People like Dobson must come to understand that the abortion issue isn’t just politics.  It’s not just some battle of abstract ideas.  There are actual, real, living, thinking, feeling human lives at stake, here!  Throwing a temper tantrum (which is exactly what this is) by using your vast wealth and influence to sabotage the significantly more pro-life-friendly of the two major American political parties, just because your favorite candidate didn’t win would be a disaster.  And it will not be nearly as much of a disaster for the GOP as it will be for millions of unborn children across America who would be spared the fate of abortion under a President Giuliani, but not under a President Rodham.

Perhaps we forget that even Abraham Lincoln did not originally favor the passage of federal laws to abolish slavery.  While he was personally opposed to slavery as a matter of private choice, he for a long time felt that the institution was a necessary evil of sorts that would have to be gradually phased out over a long period of time.  Even in the early stages of the Civil War, Lincoln thought it would be unconstitutional for the federal government to mandate the immediate abolition of slavery.  Though Lincoln said he personally “hated slavery,” he for a long time thought it practically necessary to keep legal (sound like anyone else we know?).

Basically, what James Dobson is proposing doing today would be the equivalent of if the Radical Republicans in 1860 had run a major third party right-wing candidate in opposition to the fellow right-wing Abraham Lincoln just because he wasn’t a hardcore enough abolitionist.  Imagine if they had actually done this and John Breckenridge had been elected President instead of Abraham Lincoln.  This country would likely be a very different place today if that had happened.

The importance of the Republican Party remaining both the pro-life party and the big tent party cannot be overstated.  The GOP must remain united, even if Rudy Giuliani is nominated.  Why?  Because Rudy Giuliani sides with pro-lifers on all the actual policy matters that a United States President can touch, even if he gets there through a different line of reasoning.  That’s the whole meaning of the big tent party!  We can have people with different views, but ultimately, our goals point in the same direction.  And that is the only way we will ever see our goals accomplished.  Pro-lifers will see much of their hard-earned success erased away if we disunite.

And yet, Rudy Giuliani is not the real danger here.  Almost every poll shows that Rudy remains the favorite of we evangelical and social conservative voters.  As he should.  Rudy Giuliani is our best hope to continue the success of the pro-life movement.  If you were to ask me what I really believe, I don’t think a third party challenge by an uber-pro-life candidate will cost Giuliani the general election when all is said and done.  I think pro-life voters are sophisticated and intelligent enough not to embark on such a stupid venture.  And I should know–I speak with average, normal pro-life Republicans every day, and, heck, I am one.  The vast majority of pro-lifers who are motivated enough to get up and go to the ballot box are also motivated enough to really think objectively and pragmatically about their best option in 2008.
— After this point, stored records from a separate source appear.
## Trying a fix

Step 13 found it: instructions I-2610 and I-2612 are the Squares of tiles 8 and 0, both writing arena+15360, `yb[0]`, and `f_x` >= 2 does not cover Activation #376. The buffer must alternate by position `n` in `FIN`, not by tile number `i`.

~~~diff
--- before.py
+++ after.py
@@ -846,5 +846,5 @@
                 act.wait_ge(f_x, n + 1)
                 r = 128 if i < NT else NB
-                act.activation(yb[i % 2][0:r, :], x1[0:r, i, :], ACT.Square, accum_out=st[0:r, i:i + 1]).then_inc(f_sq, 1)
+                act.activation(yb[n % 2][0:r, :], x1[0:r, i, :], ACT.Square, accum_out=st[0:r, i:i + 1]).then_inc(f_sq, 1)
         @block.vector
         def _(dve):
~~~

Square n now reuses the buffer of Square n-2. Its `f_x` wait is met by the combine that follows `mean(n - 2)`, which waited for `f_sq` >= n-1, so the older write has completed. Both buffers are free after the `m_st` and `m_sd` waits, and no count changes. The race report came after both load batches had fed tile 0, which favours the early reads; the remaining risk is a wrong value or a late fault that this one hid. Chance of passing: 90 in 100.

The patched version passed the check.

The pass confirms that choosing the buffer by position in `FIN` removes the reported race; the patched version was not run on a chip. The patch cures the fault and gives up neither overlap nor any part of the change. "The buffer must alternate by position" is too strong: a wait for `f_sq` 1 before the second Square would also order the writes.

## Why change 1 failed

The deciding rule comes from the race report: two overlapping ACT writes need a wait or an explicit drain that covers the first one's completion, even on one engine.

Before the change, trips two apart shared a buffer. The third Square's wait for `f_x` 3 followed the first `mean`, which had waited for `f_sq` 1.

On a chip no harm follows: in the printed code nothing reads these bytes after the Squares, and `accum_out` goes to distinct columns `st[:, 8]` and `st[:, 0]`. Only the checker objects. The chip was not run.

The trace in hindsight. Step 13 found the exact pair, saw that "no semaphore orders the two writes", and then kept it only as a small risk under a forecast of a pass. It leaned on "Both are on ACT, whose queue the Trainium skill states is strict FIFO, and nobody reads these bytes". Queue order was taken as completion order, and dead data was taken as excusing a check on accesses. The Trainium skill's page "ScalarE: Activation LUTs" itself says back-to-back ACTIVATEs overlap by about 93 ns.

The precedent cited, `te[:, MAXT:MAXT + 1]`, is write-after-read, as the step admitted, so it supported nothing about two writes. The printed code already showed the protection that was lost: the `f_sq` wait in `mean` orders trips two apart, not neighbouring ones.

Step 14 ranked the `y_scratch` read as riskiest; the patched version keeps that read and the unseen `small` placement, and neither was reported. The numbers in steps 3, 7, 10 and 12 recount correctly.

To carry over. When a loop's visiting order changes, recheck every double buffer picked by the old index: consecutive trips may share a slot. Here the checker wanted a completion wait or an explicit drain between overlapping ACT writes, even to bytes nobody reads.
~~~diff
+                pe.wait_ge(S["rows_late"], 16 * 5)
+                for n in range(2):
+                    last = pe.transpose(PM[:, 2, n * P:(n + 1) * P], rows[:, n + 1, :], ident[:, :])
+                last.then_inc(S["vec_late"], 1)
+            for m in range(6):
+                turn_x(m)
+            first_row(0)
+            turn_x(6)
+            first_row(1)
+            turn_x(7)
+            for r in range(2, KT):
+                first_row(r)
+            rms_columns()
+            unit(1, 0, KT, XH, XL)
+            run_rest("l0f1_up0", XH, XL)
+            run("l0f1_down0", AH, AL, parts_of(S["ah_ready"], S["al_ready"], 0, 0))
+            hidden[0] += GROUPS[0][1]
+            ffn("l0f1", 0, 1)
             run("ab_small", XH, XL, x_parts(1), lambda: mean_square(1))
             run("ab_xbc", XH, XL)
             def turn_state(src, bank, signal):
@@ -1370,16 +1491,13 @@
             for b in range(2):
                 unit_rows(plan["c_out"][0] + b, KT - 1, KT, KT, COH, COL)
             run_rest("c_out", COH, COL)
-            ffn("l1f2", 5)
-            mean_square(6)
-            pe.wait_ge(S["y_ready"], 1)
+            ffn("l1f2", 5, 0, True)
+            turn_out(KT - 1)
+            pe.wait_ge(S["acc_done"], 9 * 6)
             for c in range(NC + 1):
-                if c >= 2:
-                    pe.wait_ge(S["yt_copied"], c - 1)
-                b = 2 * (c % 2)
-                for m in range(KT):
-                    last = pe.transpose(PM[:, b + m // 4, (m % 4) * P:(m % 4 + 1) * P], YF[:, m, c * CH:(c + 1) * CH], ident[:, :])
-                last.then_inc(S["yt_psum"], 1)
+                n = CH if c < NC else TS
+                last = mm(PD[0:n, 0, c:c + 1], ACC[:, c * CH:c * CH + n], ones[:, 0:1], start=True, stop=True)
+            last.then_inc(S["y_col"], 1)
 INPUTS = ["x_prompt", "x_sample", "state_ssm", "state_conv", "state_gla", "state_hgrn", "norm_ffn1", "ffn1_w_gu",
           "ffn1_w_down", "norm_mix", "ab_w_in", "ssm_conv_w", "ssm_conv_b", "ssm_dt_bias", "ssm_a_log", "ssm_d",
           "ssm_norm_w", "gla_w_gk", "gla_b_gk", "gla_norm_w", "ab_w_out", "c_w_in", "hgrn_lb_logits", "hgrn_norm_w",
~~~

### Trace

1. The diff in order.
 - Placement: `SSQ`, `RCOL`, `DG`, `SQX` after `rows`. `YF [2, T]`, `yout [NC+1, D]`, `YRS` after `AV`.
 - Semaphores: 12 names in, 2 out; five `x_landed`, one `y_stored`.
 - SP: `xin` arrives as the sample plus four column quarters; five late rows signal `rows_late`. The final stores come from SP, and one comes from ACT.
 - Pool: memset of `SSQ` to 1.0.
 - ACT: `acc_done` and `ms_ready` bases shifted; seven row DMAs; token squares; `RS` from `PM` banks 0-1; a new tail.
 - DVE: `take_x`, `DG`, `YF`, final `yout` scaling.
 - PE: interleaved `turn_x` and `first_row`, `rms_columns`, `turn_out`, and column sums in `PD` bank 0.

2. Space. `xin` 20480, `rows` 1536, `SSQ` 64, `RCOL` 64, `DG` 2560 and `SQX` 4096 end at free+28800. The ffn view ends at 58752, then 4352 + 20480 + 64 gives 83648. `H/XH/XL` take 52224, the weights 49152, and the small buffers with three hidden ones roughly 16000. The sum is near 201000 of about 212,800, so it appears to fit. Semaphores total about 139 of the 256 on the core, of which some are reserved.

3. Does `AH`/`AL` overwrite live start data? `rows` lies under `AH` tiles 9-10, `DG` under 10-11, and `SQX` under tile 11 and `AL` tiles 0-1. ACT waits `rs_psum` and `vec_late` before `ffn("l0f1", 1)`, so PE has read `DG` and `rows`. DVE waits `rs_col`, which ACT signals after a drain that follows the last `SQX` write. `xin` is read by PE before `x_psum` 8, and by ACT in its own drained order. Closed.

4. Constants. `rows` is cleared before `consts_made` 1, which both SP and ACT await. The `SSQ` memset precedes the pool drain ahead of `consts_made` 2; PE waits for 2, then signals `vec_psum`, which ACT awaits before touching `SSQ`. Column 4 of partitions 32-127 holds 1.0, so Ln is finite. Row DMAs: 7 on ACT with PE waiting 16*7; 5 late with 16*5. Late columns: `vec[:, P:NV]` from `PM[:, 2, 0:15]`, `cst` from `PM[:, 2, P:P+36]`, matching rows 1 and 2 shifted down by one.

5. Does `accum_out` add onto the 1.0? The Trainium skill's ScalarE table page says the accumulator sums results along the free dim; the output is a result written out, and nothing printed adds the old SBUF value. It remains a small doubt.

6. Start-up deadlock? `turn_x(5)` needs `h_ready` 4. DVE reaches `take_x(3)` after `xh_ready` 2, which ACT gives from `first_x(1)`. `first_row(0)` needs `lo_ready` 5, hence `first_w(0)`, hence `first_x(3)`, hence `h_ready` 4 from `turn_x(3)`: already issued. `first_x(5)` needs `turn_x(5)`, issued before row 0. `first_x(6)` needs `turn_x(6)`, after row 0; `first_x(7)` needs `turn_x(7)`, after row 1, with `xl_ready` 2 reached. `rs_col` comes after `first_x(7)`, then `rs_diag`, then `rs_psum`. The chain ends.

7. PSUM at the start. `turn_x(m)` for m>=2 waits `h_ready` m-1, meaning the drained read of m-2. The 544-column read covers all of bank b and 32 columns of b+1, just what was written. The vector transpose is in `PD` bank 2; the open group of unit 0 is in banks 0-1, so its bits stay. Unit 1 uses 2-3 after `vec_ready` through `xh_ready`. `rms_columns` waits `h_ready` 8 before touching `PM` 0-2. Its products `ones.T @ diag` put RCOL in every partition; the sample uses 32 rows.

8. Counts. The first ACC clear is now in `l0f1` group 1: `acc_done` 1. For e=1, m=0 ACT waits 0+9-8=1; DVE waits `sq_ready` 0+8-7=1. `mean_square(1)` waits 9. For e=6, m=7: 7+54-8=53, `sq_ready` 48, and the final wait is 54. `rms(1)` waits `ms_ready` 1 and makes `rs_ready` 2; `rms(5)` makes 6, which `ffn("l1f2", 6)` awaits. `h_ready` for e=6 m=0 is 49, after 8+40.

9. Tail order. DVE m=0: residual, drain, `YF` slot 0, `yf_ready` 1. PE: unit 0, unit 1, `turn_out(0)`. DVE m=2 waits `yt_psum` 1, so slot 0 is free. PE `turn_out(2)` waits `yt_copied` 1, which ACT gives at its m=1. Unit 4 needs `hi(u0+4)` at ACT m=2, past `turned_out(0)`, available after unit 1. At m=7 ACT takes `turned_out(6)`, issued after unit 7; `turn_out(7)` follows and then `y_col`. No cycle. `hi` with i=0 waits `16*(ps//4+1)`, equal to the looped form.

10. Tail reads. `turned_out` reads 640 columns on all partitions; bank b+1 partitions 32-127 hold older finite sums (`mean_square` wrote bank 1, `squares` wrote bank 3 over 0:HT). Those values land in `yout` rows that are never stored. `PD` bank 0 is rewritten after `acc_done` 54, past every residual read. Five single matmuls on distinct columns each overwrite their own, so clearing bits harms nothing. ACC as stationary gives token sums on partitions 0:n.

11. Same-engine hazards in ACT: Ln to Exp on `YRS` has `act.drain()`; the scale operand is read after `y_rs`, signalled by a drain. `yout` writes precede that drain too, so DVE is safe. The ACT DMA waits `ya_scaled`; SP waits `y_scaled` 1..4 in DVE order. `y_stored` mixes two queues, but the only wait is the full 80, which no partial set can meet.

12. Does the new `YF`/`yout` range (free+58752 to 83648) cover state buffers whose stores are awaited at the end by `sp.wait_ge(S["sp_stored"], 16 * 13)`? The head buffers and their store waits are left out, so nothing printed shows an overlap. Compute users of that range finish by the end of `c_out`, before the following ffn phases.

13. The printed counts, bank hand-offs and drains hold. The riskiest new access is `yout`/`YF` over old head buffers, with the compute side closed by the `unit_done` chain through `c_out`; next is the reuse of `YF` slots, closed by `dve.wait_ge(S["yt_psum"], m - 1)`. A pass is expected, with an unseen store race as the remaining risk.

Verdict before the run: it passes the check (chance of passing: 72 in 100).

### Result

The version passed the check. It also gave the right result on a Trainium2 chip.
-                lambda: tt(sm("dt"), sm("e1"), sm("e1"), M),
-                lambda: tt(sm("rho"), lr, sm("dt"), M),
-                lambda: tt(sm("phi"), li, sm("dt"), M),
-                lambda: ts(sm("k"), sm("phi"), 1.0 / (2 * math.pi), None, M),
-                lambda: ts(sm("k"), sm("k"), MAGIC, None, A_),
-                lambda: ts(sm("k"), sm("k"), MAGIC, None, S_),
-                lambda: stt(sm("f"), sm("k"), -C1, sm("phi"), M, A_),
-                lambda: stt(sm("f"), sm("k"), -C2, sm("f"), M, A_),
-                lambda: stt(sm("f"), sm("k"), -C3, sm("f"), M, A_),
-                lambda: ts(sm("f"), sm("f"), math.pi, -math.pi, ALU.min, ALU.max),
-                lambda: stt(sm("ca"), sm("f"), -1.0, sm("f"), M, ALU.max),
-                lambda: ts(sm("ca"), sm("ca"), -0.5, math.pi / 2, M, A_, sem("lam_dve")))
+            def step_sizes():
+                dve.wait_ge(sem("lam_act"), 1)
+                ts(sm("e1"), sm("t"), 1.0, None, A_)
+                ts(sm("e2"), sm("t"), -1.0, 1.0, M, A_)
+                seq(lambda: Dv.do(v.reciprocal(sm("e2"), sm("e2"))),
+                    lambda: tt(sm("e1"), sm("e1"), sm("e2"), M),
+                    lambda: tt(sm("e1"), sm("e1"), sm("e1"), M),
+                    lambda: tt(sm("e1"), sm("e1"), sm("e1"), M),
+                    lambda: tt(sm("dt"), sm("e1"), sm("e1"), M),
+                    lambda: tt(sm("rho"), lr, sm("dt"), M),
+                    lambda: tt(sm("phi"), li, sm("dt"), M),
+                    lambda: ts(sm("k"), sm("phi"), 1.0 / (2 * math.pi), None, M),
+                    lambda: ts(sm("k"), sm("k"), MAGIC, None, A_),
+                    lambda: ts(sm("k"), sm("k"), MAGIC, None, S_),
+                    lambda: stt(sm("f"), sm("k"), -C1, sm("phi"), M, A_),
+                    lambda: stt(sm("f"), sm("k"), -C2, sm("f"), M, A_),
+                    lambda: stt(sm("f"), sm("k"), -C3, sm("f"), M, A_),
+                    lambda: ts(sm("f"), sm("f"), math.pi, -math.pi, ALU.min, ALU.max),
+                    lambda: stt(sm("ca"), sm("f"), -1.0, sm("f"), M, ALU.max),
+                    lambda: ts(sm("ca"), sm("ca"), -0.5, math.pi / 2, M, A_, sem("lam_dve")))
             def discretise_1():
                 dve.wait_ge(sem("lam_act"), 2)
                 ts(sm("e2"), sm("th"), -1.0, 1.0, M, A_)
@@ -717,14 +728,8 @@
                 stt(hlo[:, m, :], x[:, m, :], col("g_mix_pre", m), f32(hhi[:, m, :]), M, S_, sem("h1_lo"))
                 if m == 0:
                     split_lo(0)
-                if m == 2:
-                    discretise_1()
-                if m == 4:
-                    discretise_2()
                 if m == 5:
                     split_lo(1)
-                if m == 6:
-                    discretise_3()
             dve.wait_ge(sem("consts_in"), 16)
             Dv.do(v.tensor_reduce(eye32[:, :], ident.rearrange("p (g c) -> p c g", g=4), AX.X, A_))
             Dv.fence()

No, the real danger is not Rudy Giuliani.

The real danger is, surprisingly, people like James Dobson.  Big-wigs like Dobson have political power, influence, loads of money, and probably most importantly, spiritual and emotional sway.

Rudy Giuliani will not split the GOP.  But James Dobson might.

Josiah Schmidt

One Response to “Will James Dobson Split the GOP?”

  1. Pauli Says:

    I make the point in comments here that it’s really the other guys splitting the GOP more so than Rudy. For example, if McCain would just finally quit and endorse Fred Thompson it would tip the scales considerably, as would the departure of other “vanity” candidates such as the increasingly embarrassing Sam Brownback, Tommy Thompson and Duncan Hunter (who is a good enough guy, but has no campaign.)

    But someone pointed out that, yeah, they need to quit, but they probably won’t. OK — so socons shouldn’t blame Rudy, call him arrogant or grouse about his success until they’ve asked themselves the question “What the hell are these other folks doing?”